The main criterion at issue in Hazan was Article 575(2) of the Code of Civil Procedure. The Superior Court of Québec dismissed the authorisation application, citing that the alleged facts did not justify the conclusions sought. Specifically, in the absence of an agreement to conspire between the defendants, the court could not draw a conclusion of conspiracy from the mere fact that the nature of the market for DRAM chips is an oligopoly. References to similar US class actions that had since been dismissed and foreign investigations in the DRAM chip industry (including by antitrust authorities) without elaborating on the nature and results either did not reveal evidence of conspiracy or simply presented opinions rather than proof. While the court agreed that the facts alleged are deemed to be prima facie true at this initial screening stage, the allegations cannot be simple assertions. If they are considered vague, imprecise or too general, which the court concluded was the case here, the plaintiff must adduce some accompanying evidence to buttress those allegations and form an arguable case.

The appeal

The plaintiff appealed the decision, alleging that the Superior Court erred in its analysis of Article 575(2); it argued that the court’s analysis was focused on the merits of the case instead of a prima facie screening of the facts and that the judge asked for proof that a price-fixing agreement existed.

The Court of Appeal disagreed, finding that the lower court was seeking supporting evidence rather than proof, and that it was correct in concluding that the supplied evidence was flawed and failed to support the allegations.
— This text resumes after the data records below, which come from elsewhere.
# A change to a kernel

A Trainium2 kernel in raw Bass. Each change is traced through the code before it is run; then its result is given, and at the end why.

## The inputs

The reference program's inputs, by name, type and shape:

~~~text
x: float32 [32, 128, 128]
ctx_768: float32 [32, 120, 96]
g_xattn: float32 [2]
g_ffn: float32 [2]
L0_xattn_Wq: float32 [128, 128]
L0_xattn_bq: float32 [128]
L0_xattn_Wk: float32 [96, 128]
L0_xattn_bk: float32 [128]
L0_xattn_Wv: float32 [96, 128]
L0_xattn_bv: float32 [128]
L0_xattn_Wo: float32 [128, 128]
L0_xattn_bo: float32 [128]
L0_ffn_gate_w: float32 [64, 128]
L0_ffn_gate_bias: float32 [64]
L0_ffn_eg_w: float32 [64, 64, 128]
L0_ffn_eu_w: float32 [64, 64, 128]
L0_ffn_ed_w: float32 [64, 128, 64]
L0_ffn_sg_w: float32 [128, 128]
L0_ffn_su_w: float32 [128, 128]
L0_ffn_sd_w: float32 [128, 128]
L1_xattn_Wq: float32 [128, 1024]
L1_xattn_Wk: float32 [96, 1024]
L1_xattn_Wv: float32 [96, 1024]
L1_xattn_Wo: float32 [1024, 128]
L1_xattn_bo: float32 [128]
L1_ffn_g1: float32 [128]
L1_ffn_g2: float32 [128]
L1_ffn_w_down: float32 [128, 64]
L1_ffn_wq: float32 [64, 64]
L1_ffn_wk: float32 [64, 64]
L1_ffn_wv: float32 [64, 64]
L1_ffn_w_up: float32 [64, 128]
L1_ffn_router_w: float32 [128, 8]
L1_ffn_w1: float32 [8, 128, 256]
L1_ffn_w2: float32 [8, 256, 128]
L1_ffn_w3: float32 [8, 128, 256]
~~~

Citing the Supreme Court’s decision in Infineon Technologies AG v Option consommateurs (2013 SCC 59), the Court of Appeal held that: ‘‘mere assertions are insufficient without some form of factual underpinning”, thus requiring that general and imprecise allegations be “accompanied by some evidence to form an arguable case’’.

Key takeaways

This case sees the Court of Appeal upholding the lower court’s scrutiny of a proposed class action at the authorisation phase, notwithstanding that the threshold for authorisation is quite low. This follows a similar outcome seen in the Canadian Federal Court’s decision in Jensen v Samsung Electronics Co Ltd (2021 FC 1185, conf’d on appeal 2023 FCA 89), a proposed competition class action that parallels this one. Both the Federal Court and Federal Court of Appeal in Jensen and the Court of Appeal in Hazan dismissed class action authorisation or certification applications against DRAM chip manufacturers as the lack of material facts created untenable allegations.

While the burden on the plaintiff at authorisation in Québec remains low, Hazan highlights that a proposed class action can be defeated if the pleaded facts constitute mere assertions, which are insufficient to form an arguable case.